Il tempo che non rallenta, la voce che si piega come un corpo che si stiracchia al sole. La città dorme sotto vetri caldi, sospesa tra motori lontani e televisori accesi. Un risveglio senza affanni, pieno di odori familiari e parole fuori posto. I videoclip scorrono uno dopo l’altro, come diapositive impazzite: bagliori, riflessi, colori saturi che si confondono. Un cuore in sovraimpressione, il beat che rimbalza tra pareti di cemento, le facce che si incrociano e spariscono in un lampo. Bello Figo diventa un cortocircuito tra realtà e finzione, tra gioco e confessione, tra parodia e verità. È il suono che riempie gli spazi, la ripetizione che diventa preghiera. Una pasta al tonno mai assaggiata prima, eppure familiare come una frase detta mille volte. E poi Gynozz, che prende quella materia grezza e la rifinisce. È il suo mondo, il nostro mondo, dove entra senza chiedere permesso, chirurgo del tempo e dello spazio. Noi restiamo lì, spettatori immobili, ipnotizzati dal loop che continua, incapaci di capire tanta precisione e coerente sberleffo di nuove retoriche accecanti.

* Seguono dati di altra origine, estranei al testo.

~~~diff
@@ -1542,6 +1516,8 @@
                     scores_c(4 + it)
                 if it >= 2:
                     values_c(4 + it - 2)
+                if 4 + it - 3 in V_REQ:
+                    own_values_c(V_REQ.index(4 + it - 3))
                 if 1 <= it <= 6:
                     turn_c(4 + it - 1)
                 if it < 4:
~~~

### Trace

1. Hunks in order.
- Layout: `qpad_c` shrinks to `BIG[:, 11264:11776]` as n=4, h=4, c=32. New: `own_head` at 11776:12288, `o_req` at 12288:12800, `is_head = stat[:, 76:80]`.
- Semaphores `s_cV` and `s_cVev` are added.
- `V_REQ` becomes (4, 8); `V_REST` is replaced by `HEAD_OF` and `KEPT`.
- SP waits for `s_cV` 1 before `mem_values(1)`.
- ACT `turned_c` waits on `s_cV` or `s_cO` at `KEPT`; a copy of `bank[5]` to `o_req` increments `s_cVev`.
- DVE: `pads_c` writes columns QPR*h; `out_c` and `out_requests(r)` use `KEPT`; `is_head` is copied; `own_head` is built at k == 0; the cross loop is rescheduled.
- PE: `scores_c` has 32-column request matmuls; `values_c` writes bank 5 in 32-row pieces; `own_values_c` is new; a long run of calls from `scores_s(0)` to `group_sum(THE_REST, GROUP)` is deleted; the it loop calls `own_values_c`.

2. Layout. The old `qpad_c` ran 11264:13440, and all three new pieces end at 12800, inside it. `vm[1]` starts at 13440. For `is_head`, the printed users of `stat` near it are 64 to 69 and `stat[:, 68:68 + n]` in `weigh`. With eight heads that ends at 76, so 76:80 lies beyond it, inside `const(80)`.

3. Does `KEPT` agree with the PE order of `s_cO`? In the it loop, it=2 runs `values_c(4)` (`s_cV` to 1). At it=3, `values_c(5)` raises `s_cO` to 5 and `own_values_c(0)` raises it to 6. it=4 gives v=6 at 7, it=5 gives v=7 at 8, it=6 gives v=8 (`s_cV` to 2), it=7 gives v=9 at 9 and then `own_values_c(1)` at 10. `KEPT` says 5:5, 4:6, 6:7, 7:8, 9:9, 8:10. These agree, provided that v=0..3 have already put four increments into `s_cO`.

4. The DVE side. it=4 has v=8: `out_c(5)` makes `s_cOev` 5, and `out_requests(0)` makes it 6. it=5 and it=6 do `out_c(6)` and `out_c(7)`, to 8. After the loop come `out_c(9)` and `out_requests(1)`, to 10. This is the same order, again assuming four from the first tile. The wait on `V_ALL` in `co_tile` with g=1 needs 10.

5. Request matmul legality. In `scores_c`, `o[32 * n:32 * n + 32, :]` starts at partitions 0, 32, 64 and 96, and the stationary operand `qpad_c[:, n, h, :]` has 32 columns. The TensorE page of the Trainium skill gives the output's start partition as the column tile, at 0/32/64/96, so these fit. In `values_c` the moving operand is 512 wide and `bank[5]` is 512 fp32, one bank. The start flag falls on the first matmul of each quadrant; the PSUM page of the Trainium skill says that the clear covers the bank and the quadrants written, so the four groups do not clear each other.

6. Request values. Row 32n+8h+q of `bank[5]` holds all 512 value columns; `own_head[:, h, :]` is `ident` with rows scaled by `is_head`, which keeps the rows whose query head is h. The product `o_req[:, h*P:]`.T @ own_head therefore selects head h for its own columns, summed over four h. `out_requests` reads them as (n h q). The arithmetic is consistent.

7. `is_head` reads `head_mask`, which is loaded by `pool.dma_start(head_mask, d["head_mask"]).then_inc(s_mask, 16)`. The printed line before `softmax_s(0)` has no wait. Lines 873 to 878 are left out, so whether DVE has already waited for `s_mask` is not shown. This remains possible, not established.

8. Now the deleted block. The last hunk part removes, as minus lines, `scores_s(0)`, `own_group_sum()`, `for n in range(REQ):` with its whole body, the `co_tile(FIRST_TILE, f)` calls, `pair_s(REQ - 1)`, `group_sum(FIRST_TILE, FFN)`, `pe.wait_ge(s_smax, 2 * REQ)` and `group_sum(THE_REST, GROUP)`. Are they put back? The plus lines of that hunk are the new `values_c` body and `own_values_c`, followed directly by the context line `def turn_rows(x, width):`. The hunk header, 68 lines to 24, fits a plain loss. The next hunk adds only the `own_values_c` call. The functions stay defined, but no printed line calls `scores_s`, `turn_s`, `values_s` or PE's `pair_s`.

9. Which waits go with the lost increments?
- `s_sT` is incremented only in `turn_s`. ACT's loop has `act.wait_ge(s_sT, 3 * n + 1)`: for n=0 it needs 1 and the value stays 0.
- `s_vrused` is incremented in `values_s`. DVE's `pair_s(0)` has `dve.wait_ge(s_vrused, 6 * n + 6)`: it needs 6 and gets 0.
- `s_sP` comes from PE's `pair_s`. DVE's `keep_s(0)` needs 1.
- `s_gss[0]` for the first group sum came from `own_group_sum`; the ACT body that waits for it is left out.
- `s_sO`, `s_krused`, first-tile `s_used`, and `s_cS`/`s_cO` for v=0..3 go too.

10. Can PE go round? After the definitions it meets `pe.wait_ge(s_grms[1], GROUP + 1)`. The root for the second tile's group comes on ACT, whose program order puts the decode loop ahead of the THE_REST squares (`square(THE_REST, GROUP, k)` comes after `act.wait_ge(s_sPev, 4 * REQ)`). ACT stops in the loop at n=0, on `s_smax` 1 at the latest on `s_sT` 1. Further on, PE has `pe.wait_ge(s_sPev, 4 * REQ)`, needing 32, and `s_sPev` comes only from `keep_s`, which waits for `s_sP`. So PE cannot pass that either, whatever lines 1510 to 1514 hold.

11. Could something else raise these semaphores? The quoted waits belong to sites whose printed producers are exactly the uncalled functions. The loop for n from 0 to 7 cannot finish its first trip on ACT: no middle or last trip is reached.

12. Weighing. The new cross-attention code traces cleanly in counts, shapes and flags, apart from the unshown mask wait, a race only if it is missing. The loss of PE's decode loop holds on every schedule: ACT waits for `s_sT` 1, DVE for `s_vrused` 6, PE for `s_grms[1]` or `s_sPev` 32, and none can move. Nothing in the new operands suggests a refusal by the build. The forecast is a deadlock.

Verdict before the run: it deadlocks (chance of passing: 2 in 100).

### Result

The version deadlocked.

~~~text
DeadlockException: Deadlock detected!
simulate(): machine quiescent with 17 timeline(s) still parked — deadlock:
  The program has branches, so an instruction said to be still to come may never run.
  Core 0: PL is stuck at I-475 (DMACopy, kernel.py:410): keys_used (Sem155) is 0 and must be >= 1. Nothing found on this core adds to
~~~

Quando Bello Figo incontra The Gynozz succede qualcosa di magico, unico, inaspettato. Un incontro di estremi: Bello Figo, impulsivo, irriverente, corpo e voce, istinto puro. The Gynozz, chirurgico, metodico, pensiero e struttura. Insieme costruiscono un caos controllato, una dissonanza che si trasforma in armonia. Un brano può cominciare come un urlo e finire come un sorriso segreto. Ogni nota è precisa, ogni parola trova il suo posto, anche quando sembra fuori posto. Il paradosso linguistico del loro swag: troppo e nulla, sempre e mai con ritmo.
Come Battisti e Mogol, anche loro sono una coppia invisibile, perduta, lontana. Si completano nel silenzio, comunicano per frammenti, per intuizioni. L’ironia sottile, i brividi che restano sotto pelle. E noi, testimoni sospesi, ascoltatori dentro un sogno proibito. Acque azzurre, senza mai essere chiare.